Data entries
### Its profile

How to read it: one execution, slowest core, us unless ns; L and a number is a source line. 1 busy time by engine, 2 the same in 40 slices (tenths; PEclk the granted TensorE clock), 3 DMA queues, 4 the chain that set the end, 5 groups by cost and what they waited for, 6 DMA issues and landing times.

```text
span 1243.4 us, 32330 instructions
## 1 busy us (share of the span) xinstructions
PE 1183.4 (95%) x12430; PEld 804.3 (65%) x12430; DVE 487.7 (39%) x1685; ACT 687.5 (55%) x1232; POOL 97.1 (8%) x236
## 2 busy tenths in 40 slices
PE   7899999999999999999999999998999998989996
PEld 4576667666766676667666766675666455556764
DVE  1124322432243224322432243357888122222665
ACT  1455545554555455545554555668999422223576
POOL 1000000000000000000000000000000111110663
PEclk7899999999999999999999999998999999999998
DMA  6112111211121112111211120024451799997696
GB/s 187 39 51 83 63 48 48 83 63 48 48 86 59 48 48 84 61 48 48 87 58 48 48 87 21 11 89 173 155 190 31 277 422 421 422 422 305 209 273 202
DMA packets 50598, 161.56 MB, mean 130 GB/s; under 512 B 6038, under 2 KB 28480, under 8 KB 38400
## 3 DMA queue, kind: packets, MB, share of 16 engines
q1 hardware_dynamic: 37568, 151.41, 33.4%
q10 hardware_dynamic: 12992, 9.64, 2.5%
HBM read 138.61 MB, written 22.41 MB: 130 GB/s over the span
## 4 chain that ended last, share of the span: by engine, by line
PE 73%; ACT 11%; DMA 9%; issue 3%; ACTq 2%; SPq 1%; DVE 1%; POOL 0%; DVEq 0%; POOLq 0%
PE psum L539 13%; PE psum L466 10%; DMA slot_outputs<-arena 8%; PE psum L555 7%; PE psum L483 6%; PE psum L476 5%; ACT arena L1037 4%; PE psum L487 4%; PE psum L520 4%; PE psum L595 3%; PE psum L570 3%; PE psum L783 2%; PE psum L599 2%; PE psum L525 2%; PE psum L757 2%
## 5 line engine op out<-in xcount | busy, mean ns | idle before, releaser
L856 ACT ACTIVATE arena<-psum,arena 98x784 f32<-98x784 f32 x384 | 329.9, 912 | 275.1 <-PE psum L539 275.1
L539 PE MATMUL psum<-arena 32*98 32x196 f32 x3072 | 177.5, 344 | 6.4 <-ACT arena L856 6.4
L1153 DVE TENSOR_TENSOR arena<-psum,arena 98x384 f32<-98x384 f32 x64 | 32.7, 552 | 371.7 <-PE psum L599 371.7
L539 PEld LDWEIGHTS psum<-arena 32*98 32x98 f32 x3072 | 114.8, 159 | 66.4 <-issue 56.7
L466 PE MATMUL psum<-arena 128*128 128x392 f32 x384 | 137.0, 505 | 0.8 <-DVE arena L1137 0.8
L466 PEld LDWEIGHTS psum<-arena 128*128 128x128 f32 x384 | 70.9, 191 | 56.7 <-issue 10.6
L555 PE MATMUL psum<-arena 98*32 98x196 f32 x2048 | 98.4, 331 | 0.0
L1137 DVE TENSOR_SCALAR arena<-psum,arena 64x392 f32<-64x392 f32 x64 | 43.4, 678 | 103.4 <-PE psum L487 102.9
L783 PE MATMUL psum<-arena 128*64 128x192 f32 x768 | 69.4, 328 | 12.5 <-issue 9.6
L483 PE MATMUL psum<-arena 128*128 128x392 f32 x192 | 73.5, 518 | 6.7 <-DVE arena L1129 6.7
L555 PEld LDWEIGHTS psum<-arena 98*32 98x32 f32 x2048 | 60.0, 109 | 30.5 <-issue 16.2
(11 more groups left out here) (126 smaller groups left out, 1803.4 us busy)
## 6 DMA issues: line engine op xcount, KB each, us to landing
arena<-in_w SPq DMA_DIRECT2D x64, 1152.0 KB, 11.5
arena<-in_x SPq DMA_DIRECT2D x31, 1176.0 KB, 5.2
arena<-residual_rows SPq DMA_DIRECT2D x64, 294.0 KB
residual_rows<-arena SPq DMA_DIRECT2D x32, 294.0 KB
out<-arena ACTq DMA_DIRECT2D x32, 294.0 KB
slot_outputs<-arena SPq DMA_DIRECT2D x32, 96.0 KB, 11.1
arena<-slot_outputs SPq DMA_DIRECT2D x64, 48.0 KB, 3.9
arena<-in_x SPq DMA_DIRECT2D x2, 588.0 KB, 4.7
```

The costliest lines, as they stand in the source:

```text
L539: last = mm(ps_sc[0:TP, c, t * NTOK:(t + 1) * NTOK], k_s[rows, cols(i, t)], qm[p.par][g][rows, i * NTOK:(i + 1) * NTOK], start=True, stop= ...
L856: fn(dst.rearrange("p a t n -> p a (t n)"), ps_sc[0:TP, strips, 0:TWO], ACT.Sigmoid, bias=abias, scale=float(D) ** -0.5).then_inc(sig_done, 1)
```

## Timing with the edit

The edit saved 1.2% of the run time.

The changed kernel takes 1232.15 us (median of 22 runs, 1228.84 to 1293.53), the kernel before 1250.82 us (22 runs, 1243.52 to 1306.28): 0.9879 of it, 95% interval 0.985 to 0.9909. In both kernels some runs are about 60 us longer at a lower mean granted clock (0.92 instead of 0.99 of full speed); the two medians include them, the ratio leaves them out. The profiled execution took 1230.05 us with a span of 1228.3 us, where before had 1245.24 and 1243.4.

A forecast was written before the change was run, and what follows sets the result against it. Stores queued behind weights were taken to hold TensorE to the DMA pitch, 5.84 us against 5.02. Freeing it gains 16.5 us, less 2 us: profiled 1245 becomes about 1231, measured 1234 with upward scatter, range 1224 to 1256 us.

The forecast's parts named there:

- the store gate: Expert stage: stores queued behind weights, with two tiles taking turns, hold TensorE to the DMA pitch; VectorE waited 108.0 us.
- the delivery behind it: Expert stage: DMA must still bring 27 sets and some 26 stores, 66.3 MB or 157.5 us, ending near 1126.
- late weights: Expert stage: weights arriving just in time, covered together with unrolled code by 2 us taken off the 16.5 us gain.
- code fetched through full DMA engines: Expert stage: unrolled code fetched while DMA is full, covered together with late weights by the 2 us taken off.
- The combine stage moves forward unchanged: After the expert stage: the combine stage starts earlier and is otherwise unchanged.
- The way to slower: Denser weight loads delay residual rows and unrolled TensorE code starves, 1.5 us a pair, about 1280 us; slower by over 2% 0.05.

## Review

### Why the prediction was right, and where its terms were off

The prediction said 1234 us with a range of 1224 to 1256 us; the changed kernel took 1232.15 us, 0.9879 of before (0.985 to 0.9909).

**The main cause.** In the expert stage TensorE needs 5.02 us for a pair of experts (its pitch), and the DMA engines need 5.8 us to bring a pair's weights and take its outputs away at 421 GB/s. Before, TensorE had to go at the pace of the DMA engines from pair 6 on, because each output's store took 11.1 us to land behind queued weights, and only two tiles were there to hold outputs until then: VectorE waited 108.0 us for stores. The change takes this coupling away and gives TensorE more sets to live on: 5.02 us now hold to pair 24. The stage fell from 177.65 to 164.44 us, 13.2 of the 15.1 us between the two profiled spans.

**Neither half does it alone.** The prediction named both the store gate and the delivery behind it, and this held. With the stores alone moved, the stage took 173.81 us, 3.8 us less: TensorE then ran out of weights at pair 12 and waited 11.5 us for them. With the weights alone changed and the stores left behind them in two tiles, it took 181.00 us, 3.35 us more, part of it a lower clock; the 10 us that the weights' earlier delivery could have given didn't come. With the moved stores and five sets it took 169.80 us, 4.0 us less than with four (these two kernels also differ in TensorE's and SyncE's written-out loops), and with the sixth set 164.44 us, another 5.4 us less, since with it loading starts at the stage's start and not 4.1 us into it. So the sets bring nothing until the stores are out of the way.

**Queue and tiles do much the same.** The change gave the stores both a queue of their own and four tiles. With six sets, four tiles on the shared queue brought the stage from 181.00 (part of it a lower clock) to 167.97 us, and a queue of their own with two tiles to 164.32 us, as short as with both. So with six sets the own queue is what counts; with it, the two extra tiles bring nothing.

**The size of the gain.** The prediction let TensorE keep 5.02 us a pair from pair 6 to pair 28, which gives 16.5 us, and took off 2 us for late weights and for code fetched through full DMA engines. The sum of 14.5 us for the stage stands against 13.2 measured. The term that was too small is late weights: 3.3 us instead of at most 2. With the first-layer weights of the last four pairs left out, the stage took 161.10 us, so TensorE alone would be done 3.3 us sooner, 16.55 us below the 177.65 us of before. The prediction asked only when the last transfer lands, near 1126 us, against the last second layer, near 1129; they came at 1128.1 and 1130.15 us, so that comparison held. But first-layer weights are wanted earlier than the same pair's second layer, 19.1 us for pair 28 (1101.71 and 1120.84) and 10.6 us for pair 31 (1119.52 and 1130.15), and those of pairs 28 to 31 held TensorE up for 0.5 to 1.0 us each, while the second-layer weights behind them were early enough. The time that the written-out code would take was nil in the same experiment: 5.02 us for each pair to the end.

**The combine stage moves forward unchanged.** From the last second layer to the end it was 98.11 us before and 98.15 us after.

WORK TO BE COMPLETED: Each line above that contains "near" must be copied out.

SOLUTION TO THIS PROBLEM:
- the delivery behind it: Expert stage: DMA must still bring 27 sets and some 26 stores, 66.3 MB or 157.5 us, ending near 1126.
**The size of the gain.** The prediction let TensorE keep 5.02 us a pair from pair 6 to pair 28, which gives 16.5 us, and took off 2 us for late weights and for code fetched through full DMA engines. The sum of 14.5 us for the stage stands against 13.2 measured. The term that was too small is late weights: 3.3 us instead of at most 2. With the first-layer weights of the last four pairs left out, the stage took 161.10 us, so TensorE alone would be done 3.3 us sooner, 16.55 us below the 177.65 us of before. The prediction asked only when the last transfer lands, near 1126 us, against the last second layer, near 1129; they came at 1128.1 and 1130.15 us, so that comparison held. But first-layer weights are wanted earlier than the same pair's second layer, 19.1 us for pair 28 (1101.71 and 1120.84) and 10.6 us for pair 31 (1119.52 and 1130.15), and those of pairs 28 to 31 held TensorE up for 0.5 to 1.0 us each, while the second-layer weights behind them were early enough. The time that the written-out code would take was nil in the same experiment: 5.02 us for each pair to the end.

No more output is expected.